Scan with Veracode Greenlight for Android Studio

Veracode Greenlight

The Veracode Greenlight for Android Studio plugin requires compilable Java files that successfully built into Java class files. If you are unable to scan with Greenlight for Android Studio, ensure you have a Java class file built for the Java file you want to scan.

To perform this task, you must have the Greenlight IDE User role.

Before you scan, Veracode recommends that you select Build Automatically for your project in the Project menu, and you have resolved any blocking build errors. A scan times out after one minute if there are any issues.

Note: You can submit a package that contains both Java and JavaScript files, but only the Java files are scanned and the JavaScript files are ignored. You can either scan the JavaScript files one by one, or move them to a folder that only contains JavaScript files, which you can then submit for scanning.
To start a Veracode Greenlight scan in IntelliJ:
  1. Open the project and select the Java or JavaScript file you want to scan.
  2. Select Tools > Veracode Greenlight > Scan with Greenlight.

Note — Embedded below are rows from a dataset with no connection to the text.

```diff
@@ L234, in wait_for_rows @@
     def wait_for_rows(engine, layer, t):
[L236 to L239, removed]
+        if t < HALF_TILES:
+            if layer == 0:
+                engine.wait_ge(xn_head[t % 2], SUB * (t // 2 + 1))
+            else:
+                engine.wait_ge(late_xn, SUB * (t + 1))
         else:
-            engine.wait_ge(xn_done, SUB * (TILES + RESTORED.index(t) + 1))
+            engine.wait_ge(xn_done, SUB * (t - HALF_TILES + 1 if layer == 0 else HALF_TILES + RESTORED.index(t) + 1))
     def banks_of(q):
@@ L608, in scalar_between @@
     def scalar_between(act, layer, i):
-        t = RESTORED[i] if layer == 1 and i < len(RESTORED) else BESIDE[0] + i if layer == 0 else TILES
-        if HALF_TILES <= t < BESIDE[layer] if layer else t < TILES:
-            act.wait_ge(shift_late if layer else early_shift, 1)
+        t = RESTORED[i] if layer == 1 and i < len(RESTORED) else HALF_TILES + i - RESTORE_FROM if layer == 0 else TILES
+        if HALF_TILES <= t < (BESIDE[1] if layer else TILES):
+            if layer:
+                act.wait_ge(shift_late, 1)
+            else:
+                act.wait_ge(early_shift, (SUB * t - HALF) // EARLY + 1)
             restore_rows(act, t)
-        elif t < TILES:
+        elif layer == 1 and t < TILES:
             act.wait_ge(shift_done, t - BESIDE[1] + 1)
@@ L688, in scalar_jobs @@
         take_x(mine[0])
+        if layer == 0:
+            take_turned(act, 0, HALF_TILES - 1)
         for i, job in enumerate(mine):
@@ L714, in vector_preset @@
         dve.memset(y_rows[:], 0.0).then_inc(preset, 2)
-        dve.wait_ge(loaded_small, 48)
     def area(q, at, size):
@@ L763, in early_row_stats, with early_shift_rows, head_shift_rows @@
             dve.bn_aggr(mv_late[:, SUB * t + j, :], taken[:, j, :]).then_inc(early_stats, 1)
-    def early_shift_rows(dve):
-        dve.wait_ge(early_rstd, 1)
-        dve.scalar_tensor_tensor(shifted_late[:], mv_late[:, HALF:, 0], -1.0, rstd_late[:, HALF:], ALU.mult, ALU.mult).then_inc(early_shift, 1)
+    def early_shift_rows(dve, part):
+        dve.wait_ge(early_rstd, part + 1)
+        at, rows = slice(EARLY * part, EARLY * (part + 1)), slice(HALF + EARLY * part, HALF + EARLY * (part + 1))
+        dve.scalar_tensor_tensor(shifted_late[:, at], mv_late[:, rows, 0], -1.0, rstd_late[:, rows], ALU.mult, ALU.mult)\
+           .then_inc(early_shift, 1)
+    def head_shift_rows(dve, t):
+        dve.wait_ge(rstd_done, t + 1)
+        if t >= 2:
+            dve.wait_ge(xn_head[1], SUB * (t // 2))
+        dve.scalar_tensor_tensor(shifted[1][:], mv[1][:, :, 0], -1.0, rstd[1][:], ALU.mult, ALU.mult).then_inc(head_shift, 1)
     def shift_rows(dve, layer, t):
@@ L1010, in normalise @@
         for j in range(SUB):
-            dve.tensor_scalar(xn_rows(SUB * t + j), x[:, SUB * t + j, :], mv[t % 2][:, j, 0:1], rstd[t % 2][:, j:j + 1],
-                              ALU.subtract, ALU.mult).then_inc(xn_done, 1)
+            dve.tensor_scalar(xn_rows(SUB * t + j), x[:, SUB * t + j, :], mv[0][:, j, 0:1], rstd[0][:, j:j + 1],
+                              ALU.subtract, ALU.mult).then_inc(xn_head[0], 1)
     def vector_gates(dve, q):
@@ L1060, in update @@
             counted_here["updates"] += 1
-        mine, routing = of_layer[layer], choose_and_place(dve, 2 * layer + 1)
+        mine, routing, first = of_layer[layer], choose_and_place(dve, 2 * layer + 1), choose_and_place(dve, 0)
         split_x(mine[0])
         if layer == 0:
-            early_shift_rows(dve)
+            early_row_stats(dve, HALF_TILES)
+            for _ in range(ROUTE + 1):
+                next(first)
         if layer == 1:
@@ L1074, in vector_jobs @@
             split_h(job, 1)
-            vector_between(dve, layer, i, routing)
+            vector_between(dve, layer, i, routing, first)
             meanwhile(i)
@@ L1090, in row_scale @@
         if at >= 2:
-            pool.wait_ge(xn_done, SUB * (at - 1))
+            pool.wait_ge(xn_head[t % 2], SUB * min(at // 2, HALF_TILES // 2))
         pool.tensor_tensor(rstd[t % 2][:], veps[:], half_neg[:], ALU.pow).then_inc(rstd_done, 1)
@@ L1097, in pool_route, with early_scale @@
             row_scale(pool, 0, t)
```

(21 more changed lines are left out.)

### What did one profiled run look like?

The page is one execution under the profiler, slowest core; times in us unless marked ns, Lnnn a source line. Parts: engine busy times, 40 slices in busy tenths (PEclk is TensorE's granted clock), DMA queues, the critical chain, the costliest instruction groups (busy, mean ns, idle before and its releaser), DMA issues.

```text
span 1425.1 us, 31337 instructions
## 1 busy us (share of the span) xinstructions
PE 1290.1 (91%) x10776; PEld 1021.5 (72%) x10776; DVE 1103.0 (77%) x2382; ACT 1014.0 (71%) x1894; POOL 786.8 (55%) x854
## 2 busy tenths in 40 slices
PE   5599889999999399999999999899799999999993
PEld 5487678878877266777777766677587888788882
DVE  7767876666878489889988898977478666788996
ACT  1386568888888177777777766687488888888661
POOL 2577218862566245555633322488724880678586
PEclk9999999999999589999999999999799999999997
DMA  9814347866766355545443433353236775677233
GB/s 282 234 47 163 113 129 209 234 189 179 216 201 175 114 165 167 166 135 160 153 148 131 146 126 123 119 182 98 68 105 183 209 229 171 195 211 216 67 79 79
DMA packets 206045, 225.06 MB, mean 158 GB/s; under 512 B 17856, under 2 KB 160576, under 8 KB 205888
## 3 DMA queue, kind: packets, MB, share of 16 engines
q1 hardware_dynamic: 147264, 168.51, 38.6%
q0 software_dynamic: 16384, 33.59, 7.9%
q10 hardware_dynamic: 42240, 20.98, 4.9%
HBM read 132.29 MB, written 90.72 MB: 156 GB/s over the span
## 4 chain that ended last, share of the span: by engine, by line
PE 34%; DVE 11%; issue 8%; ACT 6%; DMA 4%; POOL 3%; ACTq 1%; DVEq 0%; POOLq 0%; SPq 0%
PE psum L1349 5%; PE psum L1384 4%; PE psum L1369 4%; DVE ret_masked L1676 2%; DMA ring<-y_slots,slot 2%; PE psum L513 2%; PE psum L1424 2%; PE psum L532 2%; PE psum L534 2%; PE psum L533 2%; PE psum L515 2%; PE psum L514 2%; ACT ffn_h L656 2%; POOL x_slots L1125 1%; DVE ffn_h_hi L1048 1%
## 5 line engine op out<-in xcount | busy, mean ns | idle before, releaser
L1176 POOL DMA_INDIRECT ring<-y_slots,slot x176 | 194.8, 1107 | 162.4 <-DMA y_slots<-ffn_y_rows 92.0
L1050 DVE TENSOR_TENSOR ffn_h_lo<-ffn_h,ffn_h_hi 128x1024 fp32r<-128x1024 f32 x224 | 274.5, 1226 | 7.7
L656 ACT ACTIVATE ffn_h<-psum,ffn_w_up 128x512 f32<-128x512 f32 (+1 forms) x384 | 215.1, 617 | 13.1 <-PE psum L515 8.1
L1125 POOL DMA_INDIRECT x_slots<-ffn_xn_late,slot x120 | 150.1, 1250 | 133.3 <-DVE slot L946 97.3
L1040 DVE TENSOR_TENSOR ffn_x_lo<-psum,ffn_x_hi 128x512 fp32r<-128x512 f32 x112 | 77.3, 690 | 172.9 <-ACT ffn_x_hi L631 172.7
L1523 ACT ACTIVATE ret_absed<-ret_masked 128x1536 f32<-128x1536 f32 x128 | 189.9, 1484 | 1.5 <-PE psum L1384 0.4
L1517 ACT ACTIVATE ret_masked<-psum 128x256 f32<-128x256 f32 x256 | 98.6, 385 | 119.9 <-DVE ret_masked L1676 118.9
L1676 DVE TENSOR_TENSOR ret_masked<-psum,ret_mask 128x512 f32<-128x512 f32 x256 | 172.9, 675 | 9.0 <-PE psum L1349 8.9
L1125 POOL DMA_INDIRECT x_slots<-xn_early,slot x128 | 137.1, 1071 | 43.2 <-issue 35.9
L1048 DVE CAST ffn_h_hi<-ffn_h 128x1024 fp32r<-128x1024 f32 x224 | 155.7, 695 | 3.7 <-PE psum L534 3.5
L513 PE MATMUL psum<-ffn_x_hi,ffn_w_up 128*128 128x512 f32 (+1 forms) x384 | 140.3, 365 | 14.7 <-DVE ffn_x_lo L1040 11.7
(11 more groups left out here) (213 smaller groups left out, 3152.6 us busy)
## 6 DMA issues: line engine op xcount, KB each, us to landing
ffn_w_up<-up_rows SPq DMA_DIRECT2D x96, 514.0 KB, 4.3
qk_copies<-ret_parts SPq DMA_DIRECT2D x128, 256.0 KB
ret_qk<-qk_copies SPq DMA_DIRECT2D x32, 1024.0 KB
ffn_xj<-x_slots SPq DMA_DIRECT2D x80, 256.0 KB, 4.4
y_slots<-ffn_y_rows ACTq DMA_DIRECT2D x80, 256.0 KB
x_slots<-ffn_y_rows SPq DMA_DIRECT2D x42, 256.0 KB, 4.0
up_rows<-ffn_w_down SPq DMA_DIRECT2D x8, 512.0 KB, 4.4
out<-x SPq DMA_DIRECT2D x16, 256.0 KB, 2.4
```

Alternatively, you can click the green V icon in the menu bar or use the shortkey Ctrl+Shift+G.
    You can also right-click a package file and select Veracode Greenlight > Scan with Greenlight to scan all files contained in the package.
  3. After the scan is complete, review the security findings on the Veracode Greenlight tab.
    The Veracode Greenlight results are summarized in the Findings subtab. In the Best Practices subtab, Veracode indicates the CWEs protected against in the code. The scan level indicates whether Veracode scanned at the package level or file level.
  4. Double-click a finding to locate the issue in the specific line of code in the scanned file.
  5. Alternatively, right-click a finding to see the actions you can choose: open the finding in the scanned file, show the finding details in a separate Details pane, or filter by severity or CWE.